Review by Derrick Carter
Running Time: 2 hours 8 minutes
MPAA Rating: Not Rated
(Japanese with English subtitles)
Directed by: Takashi Miike
Written by: Takashi Miike
(based on the novel AKU NO KYOTEN by Yusuke Kishi)
Starring: Hideaki Ito, Takayuki Yamada, Mitsuru Fukikoshi, Takehiro Hira, Shota Sometani & Fumi Nikaido
BATTLE ROYALE was released in Japan in the year 2000 and instantly received a huge amount of controversy about the content (teenagers being forced to kill other teenagers). Not until the PG-13 Americanized version of BATTLE ROYALE (a.k.a. THE HUNGER GAMES) was released, did cinephiles even receive a proper release of this film. It took BATTLE ROYALE twelve long years to get a release in the USA. Sure, there were other ways of seeing it (Region Free DVDs or Importing), but those who wanted a legit studio release would wait over a decade to see this film. Why am I going on about BATTLE ROYALE, when this review is about LESSON OF THE EVIL? Because I will very shocked if ROYALE’s fate doesn’t also mirror what eventually happens to this film (minus the Americanized PG-13 version).
Words can barely do justice to how dark, twisted, disturbing, and hideously funny this film is. The content alone will give it major controversy in the states. Since prolific filmmaker Takashi Miike is behind it, you know there’s a lot of care and effort put into it. It pays off, but it doesn’t lessen any of the total chaos unleashed in this sick film.
Hasumi is a well-liked, handsome teacher who seems to glitter in the social spotlight (as one of his fellow colleagues puts it). His students like him. His peers respect him. Overall, Hasumi seems like the perfect example that all teachers should strive to be. There’s just one little set back. Hasumi is actually a lunatic who’s systematically planning the murder of each and every one of his students. The film isn’t just about Hasumi plotting a mass murdering spree, because it interweaves different subplots involving the students and other teachers. Mature topics are addressed that could (and do) have entire features devoted to them such as abuse, bullying, and pedophilia. Taking center stage is still Hasumi as he uses each emotion and every circumstance around him to his cruel advantage. Will any of the students survive his rage or will he get away with his evil deeds?
Weird is one of the many words that could be applied to this film. It’s masterfully made (as Miike does have over 90 film credits to his name) and works in far more than the sense of just a slasher film (which a lot of people have been labeling it as). This is kind of like a Japanese Cronenbergian type of film. It’s bizarre, dark, and strange all the way through, but it also is entertaining beyond belief. The violence is shocking (as should be expected since we do see students being killed with a shotgun at point-blank range). There’s plenty of blood, gore, and even a brief scene of body-horror that comes into play (which makes perfect sense in the context of the film).
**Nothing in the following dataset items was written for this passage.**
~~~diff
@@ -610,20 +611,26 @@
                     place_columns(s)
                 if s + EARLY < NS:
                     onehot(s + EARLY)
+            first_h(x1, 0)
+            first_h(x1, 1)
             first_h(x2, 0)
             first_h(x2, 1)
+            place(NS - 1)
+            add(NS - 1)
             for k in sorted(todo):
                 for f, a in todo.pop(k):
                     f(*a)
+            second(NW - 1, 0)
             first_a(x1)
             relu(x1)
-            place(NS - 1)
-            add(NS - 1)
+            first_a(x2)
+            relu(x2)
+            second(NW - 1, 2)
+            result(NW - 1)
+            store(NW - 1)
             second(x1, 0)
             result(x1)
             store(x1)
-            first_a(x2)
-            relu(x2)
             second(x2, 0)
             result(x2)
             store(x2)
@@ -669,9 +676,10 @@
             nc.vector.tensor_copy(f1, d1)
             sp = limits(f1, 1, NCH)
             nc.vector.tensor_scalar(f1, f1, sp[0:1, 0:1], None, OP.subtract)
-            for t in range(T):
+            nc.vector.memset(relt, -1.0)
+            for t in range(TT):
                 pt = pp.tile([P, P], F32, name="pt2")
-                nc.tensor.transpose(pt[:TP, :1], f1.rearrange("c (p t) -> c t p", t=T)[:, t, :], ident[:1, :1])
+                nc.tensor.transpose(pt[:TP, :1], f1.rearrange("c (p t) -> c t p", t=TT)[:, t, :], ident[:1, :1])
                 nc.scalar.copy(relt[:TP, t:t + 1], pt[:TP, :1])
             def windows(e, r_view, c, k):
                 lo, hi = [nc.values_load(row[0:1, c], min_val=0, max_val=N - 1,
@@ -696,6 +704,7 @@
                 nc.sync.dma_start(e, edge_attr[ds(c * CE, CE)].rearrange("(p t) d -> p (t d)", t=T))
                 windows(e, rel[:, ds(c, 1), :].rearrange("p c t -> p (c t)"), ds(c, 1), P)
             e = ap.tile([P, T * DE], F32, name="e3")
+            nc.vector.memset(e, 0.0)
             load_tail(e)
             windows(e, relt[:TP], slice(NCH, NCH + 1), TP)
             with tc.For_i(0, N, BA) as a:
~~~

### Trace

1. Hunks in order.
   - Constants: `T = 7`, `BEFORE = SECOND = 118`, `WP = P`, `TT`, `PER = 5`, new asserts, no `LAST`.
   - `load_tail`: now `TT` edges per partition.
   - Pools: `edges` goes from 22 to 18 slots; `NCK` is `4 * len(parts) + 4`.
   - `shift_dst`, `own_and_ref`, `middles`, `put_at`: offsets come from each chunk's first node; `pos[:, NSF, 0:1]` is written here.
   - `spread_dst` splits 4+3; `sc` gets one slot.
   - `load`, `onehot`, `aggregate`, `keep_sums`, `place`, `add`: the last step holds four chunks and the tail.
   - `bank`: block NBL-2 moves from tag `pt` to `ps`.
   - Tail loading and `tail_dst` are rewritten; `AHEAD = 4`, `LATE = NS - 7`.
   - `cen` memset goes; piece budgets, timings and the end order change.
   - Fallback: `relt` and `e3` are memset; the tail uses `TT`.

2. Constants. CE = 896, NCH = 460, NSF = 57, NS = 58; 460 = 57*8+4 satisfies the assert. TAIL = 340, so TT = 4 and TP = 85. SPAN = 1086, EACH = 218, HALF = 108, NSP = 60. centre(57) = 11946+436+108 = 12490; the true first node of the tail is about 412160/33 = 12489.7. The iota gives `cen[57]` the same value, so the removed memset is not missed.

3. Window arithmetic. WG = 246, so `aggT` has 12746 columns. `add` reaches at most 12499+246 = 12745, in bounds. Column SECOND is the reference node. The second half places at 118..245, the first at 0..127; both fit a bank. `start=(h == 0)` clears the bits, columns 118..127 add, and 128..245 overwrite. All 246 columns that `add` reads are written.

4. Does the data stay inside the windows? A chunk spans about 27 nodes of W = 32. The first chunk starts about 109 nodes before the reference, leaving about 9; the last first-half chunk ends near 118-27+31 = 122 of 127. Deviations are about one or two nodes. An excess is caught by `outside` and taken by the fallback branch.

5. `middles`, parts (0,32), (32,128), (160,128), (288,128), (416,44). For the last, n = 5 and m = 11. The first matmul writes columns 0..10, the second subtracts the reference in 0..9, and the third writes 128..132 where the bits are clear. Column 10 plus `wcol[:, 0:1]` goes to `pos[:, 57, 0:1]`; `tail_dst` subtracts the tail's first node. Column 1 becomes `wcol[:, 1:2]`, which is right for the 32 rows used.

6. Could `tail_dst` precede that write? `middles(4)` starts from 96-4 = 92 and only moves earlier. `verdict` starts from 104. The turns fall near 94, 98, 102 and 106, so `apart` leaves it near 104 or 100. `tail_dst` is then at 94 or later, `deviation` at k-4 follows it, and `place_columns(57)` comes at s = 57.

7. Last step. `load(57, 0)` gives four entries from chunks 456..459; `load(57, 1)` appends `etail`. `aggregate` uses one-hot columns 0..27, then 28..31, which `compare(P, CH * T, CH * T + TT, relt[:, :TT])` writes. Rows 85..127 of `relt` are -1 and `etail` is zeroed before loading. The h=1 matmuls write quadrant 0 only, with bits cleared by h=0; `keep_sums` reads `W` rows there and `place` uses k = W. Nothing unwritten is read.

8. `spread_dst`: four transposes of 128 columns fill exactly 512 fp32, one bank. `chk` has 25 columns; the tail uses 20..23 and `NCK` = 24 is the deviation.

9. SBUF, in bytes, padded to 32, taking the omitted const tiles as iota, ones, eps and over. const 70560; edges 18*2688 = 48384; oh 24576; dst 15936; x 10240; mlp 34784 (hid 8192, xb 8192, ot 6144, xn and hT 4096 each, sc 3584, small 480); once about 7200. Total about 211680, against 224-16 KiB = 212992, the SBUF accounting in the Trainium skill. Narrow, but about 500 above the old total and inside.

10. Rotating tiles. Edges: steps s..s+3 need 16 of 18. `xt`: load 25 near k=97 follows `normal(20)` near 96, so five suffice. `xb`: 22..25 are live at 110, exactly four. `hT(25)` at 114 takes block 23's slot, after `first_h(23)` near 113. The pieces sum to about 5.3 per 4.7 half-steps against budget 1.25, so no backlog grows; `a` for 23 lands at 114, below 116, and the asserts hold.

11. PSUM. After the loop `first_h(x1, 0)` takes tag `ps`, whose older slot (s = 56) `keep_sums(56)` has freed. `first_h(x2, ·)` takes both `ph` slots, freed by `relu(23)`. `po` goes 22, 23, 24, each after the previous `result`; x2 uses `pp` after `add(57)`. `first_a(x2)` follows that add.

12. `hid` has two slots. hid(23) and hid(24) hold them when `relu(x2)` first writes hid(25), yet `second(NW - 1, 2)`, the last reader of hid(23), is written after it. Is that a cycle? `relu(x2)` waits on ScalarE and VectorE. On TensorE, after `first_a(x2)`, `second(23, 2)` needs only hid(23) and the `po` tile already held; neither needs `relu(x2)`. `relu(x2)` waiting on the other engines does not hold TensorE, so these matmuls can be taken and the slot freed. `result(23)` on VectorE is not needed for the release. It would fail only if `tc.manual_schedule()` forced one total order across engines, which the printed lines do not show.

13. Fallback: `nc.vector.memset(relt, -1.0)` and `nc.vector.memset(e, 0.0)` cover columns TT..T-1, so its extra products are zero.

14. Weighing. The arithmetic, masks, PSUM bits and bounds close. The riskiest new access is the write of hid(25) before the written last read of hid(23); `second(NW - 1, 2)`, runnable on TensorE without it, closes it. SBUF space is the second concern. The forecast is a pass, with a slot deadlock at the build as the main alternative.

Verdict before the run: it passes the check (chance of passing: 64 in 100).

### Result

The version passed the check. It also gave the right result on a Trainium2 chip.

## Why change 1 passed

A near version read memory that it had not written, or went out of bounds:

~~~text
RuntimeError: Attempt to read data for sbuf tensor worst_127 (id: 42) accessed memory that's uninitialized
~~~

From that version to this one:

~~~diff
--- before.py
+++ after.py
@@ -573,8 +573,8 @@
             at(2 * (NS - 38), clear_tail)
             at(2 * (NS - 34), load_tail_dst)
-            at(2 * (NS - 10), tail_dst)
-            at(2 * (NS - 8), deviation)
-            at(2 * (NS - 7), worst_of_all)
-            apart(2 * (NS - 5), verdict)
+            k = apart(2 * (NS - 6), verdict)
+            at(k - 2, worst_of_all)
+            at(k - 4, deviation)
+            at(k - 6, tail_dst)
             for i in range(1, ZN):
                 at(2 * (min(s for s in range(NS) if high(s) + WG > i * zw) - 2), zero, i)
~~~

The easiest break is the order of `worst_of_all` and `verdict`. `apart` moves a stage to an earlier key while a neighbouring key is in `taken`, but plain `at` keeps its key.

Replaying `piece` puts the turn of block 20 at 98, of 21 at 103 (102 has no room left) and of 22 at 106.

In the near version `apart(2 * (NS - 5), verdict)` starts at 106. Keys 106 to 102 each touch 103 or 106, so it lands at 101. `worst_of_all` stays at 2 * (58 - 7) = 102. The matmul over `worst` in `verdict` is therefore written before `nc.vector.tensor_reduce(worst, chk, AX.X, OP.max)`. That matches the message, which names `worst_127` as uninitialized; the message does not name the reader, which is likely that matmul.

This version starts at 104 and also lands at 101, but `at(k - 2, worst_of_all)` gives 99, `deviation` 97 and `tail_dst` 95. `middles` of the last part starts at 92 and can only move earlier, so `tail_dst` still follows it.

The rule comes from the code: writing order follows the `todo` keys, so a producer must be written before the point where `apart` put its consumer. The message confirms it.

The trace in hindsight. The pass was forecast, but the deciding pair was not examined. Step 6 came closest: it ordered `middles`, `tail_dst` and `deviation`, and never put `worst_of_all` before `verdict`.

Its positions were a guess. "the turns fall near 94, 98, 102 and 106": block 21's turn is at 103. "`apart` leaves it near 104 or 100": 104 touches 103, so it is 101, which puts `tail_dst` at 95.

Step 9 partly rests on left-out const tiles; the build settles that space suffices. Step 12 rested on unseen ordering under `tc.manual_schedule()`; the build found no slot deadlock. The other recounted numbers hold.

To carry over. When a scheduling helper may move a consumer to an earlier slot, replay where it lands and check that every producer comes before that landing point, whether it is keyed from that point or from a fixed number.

One of the key things that keeps this deranged movie going is that it doesn’t completely focus on the dark side of things and manages to have some genuinely funny moments without ever losing it’s edge. One joke worked hysterically well for me, especially because it came after such a horrible scene committed on film, that I was almost dying with laughter (pun intended). The performance of Hideaki Ito brings life to this insane and very charismatic main character that, though never rooting for him, we can’t help being interested in the next step of his bloody master plan. I appreciated how the pretty guy was the complete psycho and the ugly outcast member of the faculty is actually a bit of a hero to some extent.
Miike constantly pulls the rug out from the viewer’s feet too. There were multiple moments where I thought one thing was going to happen and it was completely reversed. It the sleight of hand trick that Miike pulls off as writer/director and he does so multiple times in ways that don’t get old. The only real problem I had with LESSON OF THE EVIL comes in some unnecessary flashbacks. We don’t need to know Hasumi’s background, because the less we know about something the scarier it is. However, we are given every bit of detail involving the events in this man’s life (from a teenager onwards) that led him to this horrifying decision.
LESSON OF THE EVIL is a ballsy movie that will naturally generate controversy, but it’s also extremely well made and damn entertaining. There are moments of humor that never detract from just how twisted the whole film is. So if you’re looking for something dark, shocking, and scathingly funny, with some original thought to it also, then check out LESSON OF THE EVIL (assuming that it ever gets released in America). This is one class you’ll want to attend!